Sağırlar okullarının sayı ve kapasitelerinin yetersizliği, erişim fırsatı sunulmaması her biri ayrı problem. Fakat bu sorunları aşıp kaynaşma eğitimine geçenler için sorunun büyüğü yeni başlıyor. Sosyal uyum konusunda işitme engelli çocuktan çok daha fazla yetersizliklere sahip toplum. Kaynaşma eğitimi bu konuda donanıma sahip olmayan veya isteksiz öğretmenlerle veliler tarafından zorlaştırılıyor. Sınıf arkadaşlarının dışlaması yoluyla yeni bir bariyerle, icat edilmiş bir sosyal engelle yüzleşiyor, işitme engelli çocuk. Engelleri kaldırmak yerine sosyal uyumu zorlaştıran bencilce cahillikle malul sosyal tutum, işiten akranlarıyla kaynaşmasını, sosyal uyumu engellediği için örgün öğretimden kopuyor çoğu. Ülkemizde ilköğretim sonrası eğitimi terk eden işitme engelli bireylerin oranı yüzde 65 dolayındayken AB ortalamasında bu oran yüzde 30 civarında. Fakat İsviçre’de eğitimi tek etme oranı yüzde 15’lere düşüyor.

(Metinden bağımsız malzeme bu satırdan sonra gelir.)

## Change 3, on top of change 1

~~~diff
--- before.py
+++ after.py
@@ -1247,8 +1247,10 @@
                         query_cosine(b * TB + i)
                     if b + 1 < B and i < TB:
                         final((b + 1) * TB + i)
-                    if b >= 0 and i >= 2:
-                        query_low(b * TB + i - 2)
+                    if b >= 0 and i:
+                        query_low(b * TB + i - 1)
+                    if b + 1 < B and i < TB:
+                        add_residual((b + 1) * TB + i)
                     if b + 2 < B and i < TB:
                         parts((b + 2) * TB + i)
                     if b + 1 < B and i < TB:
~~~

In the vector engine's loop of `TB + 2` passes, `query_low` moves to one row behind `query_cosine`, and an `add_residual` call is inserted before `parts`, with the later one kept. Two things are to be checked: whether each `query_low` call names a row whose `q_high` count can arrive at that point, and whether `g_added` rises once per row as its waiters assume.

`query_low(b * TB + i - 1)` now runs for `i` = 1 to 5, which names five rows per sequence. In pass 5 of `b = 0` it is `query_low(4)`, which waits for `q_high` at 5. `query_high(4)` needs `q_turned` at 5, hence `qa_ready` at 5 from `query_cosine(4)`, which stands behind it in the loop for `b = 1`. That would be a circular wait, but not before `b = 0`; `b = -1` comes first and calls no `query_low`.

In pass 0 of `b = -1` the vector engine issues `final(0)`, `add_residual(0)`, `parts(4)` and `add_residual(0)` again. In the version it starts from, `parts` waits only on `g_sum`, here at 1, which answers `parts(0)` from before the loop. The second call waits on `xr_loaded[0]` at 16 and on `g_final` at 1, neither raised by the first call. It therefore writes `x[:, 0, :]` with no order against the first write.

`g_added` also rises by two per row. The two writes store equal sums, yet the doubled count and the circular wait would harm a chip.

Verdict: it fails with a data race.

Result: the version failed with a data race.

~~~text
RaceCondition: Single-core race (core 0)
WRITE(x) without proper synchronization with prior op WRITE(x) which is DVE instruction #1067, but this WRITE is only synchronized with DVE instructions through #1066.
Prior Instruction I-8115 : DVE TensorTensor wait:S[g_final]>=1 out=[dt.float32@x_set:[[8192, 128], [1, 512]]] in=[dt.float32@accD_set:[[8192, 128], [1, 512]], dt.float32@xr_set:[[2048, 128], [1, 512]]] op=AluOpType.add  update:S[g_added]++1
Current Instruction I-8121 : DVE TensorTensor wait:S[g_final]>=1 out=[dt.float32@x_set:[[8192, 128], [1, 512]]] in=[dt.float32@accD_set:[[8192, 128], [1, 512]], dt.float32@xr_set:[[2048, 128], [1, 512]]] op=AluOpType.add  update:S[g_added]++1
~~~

İşitme engelli eğitiminde bu başarısız konuma şaşmamak gerek. Kaçımız işaret diliyle iletişimi bırakalım, selamlaşmayı biliyoruz ki? Kim inanır bu alanda daha 16’ncı yüzyılda Kastamonu’daki bir konakta sağırlara, el kol işaretleriyle konuşma öğretildiğine? İbn-i Battuta yazmış iyi ki. Hatta bizden önce Batılı ülkelerdeki bilimsel araştırmalara konu olan saraydaki sağırlarla el işaretleriyle iletişim kuruluyor oluşu. Özellikle de 1889 yılında II. Abdülhamit tarafından Yıldız sağırlar okulunun kuruluşu bile tarihi araştırmalarda pek yer tutmamış bizde.

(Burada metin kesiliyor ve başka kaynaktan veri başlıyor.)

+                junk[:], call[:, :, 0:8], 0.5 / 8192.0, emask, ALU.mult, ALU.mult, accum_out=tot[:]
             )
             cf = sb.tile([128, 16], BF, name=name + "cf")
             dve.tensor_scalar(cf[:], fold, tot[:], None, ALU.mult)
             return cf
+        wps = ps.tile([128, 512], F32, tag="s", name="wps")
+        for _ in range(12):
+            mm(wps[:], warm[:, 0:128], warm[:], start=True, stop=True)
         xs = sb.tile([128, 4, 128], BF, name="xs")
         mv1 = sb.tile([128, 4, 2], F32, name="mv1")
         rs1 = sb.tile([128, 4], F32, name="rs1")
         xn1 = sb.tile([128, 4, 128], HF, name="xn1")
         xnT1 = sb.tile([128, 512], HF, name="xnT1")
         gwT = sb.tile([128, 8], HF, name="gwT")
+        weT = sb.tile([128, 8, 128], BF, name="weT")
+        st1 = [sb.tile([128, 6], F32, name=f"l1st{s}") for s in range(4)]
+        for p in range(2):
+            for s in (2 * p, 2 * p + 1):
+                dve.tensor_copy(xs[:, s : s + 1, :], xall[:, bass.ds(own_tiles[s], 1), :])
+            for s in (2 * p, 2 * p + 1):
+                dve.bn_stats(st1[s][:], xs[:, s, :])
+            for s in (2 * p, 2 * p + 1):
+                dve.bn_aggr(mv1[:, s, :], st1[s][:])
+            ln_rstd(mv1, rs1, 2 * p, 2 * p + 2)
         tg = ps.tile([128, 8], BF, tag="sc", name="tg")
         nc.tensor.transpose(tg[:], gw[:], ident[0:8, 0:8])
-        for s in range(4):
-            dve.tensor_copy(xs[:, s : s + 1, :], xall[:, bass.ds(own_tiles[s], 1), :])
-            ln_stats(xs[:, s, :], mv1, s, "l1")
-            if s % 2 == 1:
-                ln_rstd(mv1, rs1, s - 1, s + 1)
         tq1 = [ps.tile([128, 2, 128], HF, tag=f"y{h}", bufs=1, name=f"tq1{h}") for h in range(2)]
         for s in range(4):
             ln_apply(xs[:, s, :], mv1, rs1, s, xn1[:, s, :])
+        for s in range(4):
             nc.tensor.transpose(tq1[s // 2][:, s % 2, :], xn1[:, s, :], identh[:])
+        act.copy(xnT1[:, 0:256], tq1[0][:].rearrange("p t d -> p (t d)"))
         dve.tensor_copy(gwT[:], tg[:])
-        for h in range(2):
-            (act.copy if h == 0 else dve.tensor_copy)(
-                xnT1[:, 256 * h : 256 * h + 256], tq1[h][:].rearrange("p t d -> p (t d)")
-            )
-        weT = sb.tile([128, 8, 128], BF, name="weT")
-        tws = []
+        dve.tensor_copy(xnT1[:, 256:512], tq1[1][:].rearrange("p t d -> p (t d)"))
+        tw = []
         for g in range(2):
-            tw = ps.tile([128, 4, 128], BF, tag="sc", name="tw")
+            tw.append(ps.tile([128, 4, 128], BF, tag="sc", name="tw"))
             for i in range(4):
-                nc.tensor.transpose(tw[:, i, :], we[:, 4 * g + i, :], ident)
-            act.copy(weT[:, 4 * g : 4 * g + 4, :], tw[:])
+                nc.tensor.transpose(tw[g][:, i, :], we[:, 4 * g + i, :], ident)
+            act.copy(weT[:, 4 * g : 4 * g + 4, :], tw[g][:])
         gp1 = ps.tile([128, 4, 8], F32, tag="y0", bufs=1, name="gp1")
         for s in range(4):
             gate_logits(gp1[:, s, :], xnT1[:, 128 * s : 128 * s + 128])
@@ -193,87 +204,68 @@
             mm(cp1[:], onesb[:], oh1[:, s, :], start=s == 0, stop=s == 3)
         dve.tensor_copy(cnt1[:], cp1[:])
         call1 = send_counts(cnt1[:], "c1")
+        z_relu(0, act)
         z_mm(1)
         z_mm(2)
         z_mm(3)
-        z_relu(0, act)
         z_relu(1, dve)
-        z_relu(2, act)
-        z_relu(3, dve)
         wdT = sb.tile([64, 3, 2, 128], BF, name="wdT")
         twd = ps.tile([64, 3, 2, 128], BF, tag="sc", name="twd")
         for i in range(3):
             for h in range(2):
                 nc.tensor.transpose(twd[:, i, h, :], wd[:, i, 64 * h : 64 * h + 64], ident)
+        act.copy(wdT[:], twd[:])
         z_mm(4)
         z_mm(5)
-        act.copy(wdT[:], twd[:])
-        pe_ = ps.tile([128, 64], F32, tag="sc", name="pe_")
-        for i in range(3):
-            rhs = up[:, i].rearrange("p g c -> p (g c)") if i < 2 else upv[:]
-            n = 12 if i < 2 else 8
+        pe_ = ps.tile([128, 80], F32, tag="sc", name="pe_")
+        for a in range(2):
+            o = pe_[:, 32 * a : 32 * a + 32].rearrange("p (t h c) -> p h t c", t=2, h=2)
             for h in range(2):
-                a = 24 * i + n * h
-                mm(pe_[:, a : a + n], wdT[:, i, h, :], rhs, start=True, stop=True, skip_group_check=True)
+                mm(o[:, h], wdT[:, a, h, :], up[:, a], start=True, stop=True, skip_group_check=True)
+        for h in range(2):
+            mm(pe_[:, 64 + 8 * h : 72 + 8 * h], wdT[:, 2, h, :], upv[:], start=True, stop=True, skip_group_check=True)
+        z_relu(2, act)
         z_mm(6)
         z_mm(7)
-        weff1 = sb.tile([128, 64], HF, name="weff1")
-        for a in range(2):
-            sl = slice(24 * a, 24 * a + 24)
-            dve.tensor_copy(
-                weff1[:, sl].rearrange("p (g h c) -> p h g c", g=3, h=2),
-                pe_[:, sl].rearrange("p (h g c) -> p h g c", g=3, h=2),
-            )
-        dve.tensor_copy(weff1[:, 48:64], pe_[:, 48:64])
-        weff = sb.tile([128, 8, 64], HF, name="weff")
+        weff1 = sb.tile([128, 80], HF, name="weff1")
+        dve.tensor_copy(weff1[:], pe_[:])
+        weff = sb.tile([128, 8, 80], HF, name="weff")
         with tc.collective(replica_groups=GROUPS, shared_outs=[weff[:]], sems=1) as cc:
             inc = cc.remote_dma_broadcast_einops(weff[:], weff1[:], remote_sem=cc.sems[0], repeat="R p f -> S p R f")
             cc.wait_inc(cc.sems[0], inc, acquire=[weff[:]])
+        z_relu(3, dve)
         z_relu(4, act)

Şüphesiz kadim devirlerden kalma devlet sırrı geleneğiyle bugün bile TBMM gizli oturumlarında genel kurula sadece sağır-dilsiz kavasların alınması ihtiyacını işaret eder geçmiş örnekler de. Toplumsallaşmamış, sadece devlet ihtiyacı için seçili bireylere eğitim ve yeminli özel kadro tahsis edilmiş bu usulle. Ancak sistematik bir eğitim modeli geliştirilmiş. Özgün işaret dili zamanın alfabesiyle kullanılmış. Kısa süre sonra yanına bir de körler okulu açılmış. Hatta “Bana Göz Kulak Ol” filminden neredeyse yüz yıl önce körler okulu öğrencileriyle sağırlar okulu öğrencileri eşleştirilip okula ikişerli gruplar halinde gidip gelmeleri sağlanmış. 24 Eylül tarihli Fikriyat yorumuna göre “körler sağırlar birbirini ağırlar” deyimi de bu usulden kalasıymış. Unutulmasa, kesintiye uğramasa günümüze kadar geliştirilip toplumsal farkındalığa hizmet edebilseydi keşke. Anlaşılır biçimde, zor zamanlar nedeniyle, savaş yıllarında öğrencisizlikten kapanmış bu okullar. Cumhuriyet döneminde de ancak 1944 sonrası tekrar girmeye başlamış hayatımıza.
Ancak aradan geçen yıllara rağmen verilen eğitimlerin, ayrılan bütçenin, açılan okulların yetersizliği ortada. Bu hafta genel kurula gelen tasarı kabul edilip, engellilere ayrılan bütçe yükseltildiği takdirde belki etkin adımlar atılabilir engelleri kaldırmak yönünde. Mesela uluslararası sözleşmeler ve ulusal yasalar doğrultusunda 2012 yılına takvimlenmiş ama sürekli ertelenmiş olan “engelsiz kamu” projesi tamamlanabilir. Pek çok engelli kontenjanı halen boş tutulmaktan vazgeçilip üstelik engelli çalışan oranı da yükseltilebilir. Farkındalık eğitimleriyle belki işitme engelli bireylerle iletişim için göz hizasından ve tane tane kelimeler, kısa cümlelerle konuşup, iletişimin sürdüğünü belirtmek adına yüzüne bakmaya devam ederek birkaç dakika anlayıp düşünmesi için zaman vermek gereği de topluma öğretilebilir.